Assignment | The answer must consist of every line from the entries that holds the word "bitcast".
** Task input follows **
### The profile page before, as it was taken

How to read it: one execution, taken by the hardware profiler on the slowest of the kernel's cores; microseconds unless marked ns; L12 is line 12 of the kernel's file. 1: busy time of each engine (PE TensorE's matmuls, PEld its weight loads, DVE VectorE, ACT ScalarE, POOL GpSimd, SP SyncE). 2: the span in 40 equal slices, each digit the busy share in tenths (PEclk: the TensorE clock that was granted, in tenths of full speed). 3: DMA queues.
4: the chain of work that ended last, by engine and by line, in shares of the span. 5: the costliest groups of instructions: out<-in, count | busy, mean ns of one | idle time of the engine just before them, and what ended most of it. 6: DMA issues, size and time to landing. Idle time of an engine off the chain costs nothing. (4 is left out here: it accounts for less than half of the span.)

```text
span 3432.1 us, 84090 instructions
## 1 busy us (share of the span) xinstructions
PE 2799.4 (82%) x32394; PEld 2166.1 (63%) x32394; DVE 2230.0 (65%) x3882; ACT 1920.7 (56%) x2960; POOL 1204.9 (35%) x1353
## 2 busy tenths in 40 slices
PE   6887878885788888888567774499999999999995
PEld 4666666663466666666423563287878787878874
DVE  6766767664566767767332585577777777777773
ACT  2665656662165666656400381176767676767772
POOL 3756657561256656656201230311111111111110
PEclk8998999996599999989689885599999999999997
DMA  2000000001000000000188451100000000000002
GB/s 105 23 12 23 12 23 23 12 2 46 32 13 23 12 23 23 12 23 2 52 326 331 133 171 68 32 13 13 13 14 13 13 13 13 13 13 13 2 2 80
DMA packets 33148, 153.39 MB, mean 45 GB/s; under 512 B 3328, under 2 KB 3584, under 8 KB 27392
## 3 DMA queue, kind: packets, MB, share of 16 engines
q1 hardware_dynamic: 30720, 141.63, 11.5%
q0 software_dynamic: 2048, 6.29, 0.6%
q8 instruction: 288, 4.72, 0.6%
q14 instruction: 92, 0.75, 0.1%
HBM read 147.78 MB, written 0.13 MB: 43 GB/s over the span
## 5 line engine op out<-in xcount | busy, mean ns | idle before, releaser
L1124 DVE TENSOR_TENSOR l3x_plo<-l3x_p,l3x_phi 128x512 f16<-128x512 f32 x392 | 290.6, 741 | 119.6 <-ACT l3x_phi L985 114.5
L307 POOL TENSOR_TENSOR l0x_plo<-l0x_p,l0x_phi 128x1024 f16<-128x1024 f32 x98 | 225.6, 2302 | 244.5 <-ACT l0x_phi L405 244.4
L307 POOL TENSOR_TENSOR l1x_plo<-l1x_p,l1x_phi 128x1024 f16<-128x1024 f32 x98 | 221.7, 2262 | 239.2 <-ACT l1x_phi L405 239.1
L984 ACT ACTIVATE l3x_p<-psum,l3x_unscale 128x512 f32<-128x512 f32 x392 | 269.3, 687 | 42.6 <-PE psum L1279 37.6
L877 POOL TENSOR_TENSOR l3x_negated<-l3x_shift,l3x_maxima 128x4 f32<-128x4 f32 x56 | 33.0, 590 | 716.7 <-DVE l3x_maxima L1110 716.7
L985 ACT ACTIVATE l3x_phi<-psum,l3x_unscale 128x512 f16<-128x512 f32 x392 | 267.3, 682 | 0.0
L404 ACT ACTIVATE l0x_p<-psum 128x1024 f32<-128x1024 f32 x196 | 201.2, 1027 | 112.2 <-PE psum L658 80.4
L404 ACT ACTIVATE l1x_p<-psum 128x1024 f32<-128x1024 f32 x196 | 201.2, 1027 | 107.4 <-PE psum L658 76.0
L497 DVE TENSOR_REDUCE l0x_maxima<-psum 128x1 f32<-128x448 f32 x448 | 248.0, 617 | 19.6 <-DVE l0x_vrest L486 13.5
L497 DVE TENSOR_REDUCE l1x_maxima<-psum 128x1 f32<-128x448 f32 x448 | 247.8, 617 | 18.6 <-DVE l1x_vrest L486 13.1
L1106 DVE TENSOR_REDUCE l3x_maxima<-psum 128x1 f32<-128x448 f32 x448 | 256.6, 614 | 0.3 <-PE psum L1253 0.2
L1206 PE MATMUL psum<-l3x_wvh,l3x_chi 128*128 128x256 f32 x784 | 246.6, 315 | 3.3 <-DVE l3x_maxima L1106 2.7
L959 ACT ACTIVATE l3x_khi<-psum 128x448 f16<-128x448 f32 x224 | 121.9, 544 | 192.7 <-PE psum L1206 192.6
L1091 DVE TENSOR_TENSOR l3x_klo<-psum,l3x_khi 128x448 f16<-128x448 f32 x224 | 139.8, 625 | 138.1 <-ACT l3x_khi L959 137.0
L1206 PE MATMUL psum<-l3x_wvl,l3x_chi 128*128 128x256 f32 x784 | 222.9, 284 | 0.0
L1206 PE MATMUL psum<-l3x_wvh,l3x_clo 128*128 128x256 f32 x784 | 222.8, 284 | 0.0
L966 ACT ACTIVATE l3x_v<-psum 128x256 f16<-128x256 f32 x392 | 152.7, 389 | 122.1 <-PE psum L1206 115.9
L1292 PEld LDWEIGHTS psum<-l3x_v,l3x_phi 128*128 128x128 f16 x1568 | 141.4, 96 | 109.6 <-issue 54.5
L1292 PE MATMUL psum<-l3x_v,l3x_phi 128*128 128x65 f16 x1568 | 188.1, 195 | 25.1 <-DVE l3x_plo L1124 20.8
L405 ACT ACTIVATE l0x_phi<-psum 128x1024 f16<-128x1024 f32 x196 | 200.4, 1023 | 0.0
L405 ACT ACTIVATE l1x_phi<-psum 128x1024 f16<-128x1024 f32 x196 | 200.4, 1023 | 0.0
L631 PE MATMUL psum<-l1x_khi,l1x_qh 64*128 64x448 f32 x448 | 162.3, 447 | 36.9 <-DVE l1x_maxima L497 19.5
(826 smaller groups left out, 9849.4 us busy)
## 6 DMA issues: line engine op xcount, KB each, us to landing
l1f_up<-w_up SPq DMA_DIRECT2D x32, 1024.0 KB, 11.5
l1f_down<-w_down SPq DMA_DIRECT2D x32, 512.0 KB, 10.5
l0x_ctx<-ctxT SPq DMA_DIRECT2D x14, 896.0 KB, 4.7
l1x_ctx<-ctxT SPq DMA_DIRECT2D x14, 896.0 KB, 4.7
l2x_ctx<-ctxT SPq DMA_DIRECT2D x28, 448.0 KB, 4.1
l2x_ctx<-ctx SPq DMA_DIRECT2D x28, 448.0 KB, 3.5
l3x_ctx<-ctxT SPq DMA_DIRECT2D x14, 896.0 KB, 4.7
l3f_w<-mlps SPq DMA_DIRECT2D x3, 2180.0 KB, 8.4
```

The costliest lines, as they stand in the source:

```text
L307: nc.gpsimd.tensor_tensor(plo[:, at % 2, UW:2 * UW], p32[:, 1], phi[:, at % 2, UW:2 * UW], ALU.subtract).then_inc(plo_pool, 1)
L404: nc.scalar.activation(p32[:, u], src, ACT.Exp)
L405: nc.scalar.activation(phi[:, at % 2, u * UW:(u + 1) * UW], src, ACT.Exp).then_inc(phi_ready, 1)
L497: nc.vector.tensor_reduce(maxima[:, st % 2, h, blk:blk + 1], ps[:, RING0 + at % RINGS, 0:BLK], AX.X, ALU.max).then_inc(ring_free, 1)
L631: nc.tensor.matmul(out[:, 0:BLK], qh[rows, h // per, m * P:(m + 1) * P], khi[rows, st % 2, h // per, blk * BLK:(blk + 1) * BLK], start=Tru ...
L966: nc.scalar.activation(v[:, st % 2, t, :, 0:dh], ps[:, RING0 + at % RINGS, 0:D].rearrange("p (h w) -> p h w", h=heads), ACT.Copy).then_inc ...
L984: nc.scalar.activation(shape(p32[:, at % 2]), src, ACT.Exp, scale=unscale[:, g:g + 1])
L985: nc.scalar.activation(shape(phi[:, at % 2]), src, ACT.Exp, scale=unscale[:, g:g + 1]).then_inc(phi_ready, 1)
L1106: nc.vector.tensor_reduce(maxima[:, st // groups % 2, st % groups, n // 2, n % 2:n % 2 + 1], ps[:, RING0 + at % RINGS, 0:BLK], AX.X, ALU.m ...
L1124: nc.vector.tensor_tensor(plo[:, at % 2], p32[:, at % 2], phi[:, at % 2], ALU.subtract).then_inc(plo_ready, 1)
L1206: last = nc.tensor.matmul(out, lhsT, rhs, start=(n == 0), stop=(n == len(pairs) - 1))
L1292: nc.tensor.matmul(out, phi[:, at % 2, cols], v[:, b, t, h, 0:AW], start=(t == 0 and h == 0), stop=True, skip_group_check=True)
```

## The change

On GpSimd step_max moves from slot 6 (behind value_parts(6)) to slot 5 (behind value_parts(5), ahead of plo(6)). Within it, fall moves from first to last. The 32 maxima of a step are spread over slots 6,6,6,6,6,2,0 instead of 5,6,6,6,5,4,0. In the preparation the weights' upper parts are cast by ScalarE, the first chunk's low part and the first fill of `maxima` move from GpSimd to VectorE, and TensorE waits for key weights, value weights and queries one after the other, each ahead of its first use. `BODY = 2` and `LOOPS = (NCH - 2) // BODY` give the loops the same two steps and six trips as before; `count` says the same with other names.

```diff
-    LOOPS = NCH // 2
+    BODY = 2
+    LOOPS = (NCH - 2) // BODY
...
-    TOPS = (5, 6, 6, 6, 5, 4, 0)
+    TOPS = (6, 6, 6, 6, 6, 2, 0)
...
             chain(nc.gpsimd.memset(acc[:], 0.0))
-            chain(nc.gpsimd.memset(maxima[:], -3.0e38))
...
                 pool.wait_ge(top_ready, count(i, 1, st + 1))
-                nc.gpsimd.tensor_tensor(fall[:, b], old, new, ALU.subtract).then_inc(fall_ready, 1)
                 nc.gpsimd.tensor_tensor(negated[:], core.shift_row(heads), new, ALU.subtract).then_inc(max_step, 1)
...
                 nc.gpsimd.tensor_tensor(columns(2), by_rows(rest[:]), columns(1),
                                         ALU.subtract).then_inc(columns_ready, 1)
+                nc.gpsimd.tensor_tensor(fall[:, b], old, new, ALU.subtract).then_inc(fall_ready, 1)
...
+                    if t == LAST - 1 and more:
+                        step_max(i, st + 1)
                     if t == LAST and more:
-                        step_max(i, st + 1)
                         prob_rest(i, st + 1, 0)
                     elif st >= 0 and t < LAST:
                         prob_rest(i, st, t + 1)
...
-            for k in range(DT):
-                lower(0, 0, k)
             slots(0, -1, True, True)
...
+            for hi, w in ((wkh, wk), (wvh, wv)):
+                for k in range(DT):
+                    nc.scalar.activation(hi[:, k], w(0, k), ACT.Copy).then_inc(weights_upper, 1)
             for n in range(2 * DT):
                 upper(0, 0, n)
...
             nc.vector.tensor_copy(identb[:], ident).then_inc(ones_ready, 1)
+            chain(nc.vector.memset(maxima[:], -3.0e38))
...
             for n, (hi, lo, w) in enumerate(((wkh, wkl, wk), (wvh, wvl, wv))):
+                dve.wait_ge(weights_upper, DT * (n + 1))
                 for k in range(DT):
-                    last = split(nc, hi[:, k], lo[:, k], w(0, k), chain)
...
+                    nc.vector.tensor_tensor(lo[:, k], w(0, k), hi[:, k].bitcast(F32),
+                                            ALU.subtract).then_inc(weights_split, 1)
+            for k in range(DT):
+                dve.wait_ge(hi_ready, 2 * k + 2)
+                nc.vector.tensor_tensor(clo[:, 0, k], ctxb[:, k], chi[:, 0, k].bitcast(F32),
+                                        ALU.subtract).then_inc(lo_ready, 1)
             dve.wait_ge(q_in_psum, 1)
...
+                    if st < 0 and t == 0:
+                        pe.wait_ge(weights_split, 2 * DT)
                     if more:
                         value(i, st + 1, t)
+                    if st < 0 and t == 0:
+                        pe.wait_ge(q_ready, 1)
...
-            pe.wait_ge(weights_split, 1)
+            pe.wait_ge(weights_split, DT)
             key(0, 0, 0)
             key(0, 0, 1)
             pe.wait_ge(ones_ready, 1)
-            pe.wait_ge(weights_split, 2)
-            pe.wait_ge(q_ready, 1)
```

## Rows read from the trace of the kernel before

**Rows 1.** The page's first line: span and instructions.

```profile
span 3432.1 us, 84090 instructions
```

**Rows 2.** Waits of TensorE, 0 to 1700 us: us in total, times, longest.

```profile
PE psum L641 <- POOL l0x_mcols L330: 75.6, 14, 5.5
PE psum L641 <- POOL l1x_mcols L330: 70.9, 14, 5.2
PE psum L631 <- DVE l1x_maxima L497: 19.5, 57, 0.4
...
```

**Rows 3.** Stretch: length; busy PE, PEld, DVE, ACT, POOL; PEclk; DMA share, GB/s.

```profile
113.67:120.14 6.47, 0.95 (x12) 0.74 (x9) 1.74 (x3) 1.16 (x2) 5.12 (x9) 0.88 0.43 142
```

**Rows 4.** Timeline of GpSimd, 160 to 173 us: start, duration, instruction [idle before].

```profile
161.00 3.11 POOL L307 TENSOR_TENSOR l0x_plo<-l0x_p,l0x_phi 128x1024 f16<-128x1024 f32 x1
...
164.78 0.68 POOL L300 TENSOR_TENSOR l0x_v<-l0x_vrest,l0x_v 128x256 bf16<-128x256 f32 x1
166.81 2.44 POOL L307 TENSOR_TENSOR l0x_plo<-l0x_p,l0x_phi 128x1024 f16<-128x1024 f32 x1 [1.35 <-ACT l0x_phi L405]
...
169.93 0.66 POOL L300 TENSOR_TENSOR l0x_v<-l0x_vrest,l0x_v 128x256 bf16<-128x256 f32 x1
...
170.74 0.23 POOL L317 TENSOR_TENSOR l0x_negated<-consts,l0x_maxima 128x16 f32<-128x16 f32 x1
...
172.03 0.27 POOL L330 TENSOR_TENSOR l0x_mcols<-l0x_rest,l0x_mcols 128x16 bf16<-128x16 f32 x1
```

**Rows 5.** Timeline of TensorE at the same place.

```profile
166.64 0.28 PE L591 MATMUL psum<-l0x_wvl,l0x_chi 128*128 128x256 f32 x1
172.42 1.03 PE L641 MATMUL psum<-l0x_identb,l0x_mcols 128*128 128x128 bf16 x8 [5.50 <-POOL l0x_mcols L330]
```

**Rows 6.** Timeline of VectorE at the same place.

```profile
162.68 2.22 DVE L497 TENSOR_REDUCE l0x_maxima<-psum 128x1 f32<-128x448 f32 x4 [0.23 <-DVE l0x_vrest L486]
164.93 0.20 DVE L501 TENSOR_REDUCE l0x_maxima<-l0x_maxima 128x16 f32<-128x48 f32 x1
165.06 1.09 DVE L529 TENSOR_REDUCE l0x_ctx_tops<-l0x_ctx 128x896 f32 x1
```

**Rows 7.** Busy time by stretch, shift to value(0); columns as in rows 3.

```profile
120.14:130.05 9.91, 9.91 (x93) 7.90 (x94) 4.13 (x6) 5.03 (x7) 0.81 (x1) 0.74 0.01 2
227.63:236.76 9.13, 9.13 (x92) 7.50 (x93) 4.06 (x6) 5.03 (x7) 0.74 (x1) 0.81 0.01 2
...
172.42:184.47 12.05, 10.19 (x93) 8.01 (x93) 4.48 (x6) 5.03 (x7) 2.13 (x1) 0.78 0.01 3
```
** End of Task input **
Response area |
+                    nc.vector.tensor_tensor(lo[:, k], w(0, k), hi[:, k].bitcast(F32),
+                nc.vector.tensor_tensor(clo[:, 0, k], ctxb[:, k], chi[:, 0, k].bitcast(F32),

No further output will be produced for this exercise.